Applied to small therapeutic RNAs, including microRNAs (miRNAs) and CRISPR guide RNAs (sgRNAs) containing both standard and modified bases, the platform accurately determined complete, true sequences. In one case when sequencing a 100-nt CRISPR guide RNA, we discovered the “pure” sample was actually only 71.8% the intended product. The rest? A truncated impurity from a synthesis failure, plus minor isomers carrying unintended methylations — at the exact same mass as the intended modifications invisible to conventional sequencing methods but with potentially unintended risks.

More importantly, by directly sequencing heterogeneous RNAs without prior sequence input, 3D NGMS-Seq addresses key limitations of current RNA analysis, providing a powerful tool for small RNA drug development, quality control and regulatory validation.

 

How do your latest findings move the needle on our ability to ‘read’ RNA and understand its modifications?

This work represents a significant step toward true, comprehensive RNA sequencing with all modifications. The implications are significant in two directions.

First, for the RNA therapeutics industry: mRNA, siRNA and sgRNA drugs are now treating previously untreatable diseases, which is a major accomplishment for the field. Yet, variation in these drugs’ consistency across batches is a poorly understood concern. Many such events may stem from sequence impurities in synthetic RNA preparations — impurities that current methods cannot reliably detect.
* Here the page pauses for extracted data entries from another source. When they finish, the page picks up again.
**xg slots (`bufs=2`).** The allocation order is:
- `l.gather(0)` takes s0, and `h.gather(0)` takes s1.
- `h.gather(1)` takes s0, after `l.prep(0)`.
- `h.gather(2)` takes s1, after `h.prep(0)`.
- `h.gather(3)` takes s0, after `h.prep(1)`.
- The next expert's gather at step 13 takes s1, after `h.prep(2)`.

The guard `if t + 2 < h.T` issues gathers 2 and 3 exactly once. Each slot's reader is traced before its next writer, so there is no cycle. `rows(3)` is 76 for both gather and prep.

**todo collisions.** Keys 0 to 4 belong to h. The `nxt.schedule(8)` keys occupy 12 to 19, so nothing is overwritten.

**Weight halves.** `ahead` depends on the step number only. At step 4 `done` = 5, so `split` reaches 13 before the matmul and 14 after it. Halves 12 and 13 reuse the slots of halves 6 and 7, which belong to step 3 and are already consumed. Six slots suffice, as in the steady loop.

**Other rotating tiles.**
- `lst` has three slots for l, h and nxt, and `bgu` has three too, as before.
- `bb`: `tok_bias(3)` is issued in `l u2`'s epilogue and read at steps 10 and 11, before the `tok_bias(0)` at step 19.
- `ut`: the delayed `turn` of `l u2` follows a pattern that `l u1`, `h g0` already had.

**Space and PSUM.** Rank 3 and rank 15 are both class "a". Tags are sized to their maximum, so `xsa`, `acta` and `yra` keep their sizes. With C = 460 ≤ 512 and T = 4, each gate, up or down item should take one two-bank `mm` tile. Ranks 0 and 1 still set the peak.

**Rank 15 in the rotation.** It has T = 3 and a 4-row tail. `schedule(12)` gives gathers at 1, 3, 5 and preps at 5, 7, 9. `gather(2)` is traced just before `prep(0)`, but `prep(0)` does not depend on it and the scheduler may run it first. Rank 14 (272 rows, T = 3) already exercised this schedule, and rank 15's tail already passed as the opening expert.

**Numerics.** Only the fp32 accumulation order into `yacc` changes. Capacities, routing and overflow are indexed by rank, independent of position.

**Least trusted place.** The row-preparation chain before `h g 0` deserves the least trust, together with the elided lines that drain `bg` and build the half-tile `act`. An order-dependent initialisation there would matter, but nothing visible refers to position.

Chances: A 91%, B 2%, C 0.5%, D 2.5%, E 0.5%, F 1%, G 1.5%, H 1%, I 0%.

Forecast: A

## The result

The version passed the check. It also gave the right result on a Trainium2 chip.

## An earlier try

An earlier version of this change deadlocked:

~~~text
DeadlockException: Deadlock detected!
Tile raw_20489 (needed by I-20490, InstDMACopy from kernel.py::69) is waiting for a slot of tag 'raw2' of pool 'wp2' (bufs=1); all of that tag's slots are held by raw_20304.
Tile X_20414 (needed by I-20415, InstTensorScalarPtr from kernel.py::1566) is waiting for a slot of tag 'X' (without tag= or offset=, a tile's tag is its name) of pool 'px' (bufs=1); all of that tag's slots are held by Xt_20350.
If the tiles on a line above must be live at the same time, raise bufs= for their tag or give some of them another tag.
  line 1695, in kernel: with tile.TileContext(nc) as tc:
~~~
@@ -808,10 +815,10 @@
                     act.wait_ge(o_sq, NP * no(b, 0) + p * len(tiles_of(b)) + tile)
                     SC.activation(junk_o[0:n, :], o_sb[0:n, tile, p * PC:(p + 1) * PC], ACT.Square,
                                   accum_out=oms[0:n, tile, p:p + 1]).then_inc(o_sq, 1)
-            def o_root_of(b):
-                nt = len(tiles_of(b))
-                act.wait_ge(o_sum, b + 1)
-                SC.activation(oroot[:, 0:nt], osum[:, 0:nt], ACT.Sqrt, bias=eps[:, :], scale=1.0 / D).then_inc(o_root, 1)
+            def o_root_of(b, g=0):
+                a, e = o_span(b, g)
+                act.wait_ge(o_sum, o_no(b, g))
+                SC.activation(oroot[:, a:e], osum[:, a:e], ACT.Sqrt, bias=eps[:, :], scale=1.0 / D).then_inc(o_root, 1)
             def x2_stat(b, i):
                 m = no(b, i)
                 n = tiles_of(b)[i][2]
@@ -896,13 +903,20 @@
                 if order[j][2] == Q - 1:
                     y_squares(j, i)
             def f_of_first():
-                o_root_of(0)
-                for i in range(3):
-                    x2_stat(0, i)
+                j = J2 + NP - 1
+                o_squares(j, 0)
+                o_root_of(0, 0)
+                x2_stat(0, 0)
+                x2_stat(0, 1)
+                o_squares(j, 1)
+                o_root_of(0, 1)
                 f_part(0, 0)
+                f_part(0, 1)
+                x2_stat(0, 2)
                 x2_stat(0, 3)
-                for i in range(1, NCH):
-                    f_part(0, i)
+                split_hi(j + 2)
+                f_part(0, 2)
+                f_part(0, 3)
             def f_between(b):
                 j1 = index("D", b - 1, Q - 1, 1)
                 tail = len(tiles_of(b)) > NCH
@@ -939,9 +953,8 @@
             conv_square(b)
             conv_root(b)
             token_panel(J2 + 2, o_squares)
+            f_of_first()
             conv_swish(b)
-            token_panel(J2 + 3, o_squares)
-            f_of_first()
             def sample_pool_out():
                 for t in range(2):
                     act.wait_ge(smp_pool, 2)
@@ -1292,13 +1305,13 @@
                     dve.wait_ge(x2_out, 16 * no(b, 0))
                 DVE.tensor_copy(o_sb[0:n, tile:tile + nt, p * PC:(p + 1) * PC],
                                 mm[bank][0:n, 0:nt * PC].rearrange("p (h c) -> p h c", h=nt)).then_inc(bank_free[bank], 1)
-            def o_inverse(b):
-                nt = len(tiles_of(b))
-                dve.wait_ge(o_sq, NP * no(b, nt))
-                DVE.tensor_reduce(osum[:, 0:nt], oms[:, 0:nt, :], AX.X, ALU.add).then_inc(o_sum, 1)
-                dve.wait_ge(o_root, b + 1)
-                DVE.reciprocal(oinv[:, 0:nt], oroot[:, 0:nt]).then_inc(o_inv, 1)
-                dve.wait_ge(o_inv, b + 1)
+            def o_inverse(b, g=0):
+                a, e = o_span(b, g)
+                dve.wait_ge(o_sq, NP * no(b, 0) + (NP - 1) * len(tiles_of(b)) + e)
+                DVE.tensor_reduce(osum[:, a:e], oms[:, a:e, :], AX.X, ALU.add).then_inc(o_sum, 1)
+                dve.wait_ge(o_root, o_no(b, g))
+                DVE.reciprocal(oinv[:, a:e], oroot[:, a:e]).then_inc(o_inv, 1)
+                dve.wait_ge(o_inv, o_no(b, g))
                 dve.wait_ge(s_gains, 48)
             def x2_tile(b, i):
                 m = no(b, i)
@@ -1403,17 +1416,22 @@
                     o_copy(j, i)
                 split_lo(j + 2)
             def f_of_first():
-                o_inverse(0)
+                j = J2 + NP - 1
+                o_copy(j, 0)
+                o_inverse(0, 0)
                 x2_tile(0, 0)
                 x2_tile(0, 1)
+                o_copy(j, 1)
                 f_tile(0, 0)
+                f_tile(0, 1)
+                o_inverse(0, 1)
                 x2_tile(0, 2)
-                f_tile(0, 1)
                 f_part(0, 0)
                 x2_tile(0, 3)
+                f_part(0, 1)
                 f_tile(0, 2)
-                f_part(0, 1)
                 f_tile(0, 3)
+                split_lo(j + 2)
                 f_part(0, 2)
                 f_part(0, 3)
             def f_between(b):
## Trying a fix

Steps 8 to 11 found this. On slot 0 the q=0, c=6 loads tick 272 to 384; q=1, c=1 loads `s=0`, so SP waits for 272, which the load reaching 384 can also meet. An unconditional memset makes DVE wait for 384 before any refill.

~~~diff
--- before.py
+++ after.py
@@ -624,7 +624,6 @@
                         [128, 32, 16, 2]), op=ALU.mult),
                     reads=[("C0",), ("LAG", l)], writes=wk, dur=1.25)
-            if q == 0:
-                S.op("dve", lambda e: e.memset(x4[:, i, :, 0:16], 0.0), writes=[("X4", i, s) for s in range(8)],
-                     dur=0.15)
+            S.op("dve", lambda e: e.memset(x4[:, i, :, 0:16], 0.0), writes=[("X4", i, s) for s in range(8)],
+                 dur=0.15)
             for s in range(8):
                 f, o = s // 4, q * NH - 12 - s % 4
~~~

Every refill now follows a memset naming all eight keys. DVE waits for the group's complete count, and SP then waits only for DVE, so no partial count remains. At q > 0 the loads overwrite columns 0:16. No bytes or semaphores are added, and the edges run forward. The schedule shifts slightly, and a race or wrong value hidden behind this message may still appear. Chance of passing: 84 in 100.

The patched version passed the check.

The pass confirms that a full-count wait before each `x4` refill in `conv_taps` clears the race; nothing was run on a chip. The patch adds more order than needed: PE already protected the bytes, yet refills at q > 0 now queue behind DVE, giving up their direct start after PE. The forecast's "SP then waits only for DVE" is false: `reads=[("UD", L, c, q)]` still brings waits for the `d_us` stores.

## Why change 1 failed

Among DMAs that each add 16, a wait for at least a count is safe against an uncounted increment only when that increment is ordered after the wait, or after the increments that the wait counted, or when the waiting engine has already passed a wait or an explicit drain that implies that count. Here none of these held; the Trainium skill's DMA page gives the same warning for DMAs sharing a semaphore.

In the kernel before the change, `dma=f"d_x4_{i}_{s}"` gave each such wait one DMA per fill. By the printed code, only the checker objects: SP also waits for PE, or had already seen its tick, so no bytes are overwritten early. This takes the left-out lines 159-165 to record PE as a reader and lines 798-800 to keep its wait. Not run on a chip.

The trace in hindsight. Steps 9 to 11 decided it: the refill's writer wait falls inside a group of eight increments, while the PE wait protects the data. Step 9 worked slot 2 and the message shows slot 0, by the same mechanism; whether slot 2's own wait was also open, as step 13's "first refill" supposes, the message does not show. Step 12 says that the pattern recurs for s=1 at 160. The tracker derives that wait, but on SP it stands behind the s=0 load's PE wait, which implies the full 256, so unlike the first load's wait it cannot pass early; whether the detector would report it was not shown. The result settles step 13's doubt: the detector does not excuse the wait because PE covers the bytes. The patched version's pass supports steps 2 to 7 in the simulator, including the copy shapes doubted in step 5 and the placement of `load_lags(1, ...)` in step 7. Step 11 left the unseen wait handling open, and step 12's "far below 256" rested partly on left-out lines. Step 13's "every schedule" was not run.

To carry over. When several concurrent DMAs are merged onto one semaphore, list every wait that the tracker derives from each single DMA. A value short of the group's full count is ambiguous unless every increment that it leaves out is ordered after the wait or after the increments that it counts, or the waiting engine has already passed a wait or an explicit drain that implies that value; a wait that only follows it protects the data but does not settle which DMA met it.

Our platform provides, for the first time, a way to not only detect these impurities, but pinpoint exactly where and how much they occur, which is critical because the same modification can be harmless in one position and harmful in another.

Second, for the emerging Human RNome Project — an international effort to map the complete RNA content of human cells across tissues, disease states and populations, including all modification types — our method offers a tool that existing technologies simply cannot provide: direct, accurate RNA sequencing across diverse biological samples, helping to close a longstanding gap in our understanding of RNA modifications or the “epitranscriptome” codes.

In short, our study introduces a direct, three-dimensional way to read RNA as it truly exists — capturing both standard and modified bases, even in complex mixtures — while bringing us closer to obtaining complete and reliable RNA sequence information for applications in science and medicine.